Forming in Norwich in 2012, brothers Nick and Jordan along with Jesse, developed their distinctive and polished sound with their meteoric live shows and release of three critically acclaimed albums: Animalia (2014), Floa (2016) and Shadow Work (2017). Teaming up once again with trusted producer George Atkins at 80 Hertz Studios in Manchester, Captured Spirits explores themes including existence and displacement. “The name has multiple readings but was first inspired by something Jordan was reading about past experiences of ancestors being caught and coded into our DNA and having an effect on who you are today. This ties in with themes that we have touched on before relative to identity and the collective unconscious (Shadow Work). It also toys with the idea of feeling contained/trapped and the need to break out of something and also the idea of people being spirits that are "captured" in a body,” says Nick.

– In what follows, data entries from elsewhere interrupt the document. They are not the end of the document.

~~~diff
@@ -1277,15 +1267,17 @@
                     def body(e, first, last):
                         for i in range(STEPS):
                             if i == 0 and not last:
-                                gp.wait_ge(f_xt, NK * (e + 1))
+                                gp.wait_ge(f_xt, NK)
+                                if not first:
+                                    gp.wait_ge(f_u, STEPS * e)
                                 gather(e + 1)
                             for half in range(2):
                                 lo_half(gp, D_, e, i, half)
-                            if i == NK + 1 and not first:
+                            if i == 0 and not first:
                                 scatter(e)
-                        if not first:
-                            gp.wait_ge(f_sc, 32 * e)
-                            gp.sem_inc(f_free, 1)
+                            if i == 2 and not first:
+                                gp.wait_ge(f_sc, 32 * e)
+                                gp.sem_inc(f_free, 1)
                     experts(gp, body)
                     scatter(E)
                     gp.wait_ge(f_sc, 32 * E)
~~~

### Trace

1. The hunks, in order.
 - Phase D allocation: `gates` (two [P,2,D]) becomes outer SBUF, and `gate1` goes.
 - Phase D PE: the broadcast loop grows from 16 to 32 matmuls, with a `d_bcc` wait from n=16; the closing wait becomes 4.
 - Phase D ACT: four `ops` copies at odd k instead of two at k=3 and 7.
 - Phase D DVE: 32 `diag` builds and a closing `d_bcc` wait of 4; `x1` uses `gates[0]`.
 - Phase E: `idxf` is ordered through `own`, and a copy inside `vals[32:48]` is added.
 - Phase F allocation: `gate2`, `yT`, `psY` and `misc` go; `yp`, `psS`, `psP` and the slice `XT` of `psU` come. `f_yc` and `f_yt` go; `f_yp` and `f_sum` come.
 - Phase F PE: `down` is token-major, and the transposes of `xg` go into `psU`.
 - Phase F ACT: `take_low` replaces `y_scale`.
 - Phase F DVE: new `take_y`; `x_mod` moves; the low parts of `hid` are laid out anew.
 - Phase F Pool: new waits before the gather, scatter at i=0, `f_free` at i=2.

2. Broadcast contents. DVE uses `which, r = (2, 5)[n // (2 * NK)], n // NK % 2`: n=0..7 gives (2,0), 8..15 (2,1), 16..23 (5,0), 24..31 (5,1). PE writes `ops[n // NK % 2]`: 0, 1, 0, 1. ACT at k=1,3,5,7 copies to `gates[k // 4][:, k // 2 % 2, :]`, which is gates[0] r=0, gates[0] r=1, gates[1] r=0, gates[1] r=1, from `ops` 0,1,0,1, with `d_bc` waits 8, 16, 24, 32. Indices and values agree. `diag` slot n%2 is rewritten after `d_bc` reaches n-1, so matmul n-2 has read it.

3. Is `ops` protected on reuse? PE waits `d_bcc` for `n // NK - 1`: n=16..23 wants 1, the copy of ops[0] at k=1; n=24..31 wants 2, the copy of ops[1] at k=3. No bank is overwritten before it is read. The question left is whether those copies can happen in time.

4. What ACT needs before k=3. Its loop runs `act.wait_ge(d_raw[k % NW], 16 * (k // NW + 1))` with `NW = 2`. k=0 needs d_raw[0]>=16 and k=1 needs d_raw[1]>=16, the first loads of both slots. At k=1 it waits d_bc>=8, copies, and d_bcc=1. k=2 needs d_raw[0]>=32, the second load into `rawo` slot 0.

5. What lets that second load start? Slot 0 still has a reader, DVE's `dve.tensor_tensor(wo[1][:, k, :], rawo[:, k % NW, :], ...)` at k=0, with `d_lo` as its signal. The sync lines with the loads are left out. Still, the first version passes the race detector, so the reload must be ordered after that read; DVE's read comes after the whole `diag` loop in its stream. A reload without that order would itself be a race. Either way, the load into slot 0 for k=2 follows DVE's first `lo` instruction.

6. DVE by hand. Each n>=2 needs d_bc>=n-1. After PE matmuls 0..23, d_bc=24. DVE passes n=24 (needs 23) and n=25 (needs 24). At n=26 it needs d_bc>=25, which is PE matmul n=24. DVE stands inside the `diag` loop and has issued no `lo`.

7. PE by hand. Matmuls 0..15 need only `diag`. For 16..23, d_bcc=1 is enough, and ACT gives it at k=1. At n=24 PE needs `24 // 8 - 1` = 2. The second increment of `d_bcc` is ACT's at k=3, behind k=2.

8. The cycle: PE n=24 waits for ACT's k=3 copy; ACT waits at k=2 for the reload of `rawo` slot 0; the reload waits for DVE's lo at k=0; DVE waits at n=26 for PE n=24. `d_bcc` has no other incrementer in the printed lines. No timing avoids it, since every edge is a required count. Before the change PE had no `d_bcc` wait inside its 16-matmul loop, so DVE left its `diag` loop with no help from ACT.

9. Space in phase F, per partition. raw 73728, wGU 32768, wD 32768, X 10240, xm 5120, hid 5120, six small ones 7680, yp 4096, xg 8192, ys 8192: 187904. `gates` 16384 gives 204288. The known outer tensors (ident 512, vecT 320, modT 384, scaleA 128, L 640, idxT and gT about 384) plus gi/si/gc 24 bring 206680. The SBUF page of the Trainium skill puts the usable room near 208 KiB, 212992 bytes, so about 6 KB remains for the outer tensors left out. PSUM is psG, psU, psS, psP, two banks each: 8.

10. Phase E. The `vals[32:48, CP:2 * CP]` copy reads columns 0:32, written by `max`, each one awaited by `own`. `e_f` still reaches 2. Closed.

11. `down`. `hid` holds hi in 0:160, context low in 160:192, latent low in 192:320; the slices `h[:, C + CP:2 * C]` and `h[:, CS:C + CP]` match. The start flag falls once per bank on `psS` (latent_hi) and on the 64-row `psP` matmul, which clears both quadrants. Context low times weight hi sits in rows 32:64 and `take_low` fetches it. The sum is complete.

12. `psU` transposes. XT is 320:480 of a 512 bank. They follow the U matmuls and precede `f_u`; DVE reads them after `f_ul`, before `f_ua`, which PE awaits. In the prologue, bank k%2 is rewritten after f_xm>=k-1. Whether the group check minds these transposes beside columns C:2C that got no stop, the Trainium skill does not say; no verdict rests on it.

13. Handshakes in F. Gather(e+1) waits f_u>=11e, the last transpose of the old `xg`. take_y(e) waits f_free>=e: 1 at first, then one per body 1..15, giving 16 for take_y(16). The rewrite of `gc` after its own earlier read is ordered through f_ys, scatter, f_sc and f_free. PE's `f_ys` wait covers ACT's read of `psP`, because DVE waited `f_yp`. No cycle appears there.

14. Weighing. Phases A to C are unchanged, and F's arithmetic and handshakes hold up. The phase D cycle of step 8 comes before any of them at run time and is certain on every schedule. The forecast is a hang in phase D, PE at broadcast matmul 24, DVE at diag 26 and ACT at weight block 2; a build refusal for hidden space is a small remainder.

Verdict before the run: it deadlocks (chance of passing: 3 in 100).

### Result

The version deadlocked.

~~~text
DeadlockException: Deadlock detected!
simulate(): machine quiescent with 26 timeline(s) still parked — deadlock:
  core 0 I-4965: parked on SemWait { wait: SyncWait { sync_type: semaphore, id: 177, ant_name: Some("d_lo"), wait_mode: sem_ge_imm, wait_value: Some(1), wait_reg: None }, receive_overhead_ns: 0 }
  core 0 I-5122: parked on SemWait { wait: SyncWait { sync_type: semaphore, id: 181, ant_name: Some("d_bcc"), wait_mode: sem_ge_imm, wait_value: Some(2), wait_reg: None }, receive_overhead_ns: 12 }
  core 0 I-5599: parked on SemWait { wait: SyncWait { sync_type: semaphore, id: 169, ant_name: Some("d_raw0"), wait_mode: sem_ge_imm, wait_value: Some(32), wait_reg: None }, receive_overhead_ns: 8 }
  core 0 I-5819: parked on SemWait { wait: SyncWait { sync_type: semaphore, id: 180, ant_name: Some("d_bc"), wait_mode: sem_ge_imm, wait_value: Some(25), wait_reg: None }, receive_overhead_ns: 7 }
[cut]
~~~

Photo below: Halsall's Salute To The Sun is a haunting, and stripped-down timbral delight that mediates on the essence of modern jazz, and which I will be covering in an upcoming piece on his discography.
This was a unique opportunity to sample a cross-section of an independent label’s latest offerings, and I can’t thank Gondwana enough for introducing me to some of the talent on their roster. All the CDs are beautifully packaged, possess outstanding production quality and most importantly, contained music which was thought-provoking, and at times challenging. Each disc swayed from stark musical constructs of a stripped down aesthetic to conversely lyrical, ethereal, metaphorical and lush. Halsall & Co. are charting a unique course into jazz and electronic themes with artists focused on creating content impossible to genre-fy, but which is undoubtedly addictive for those with a bent towards experimental jazz/folk/world/classical and several other stops in between.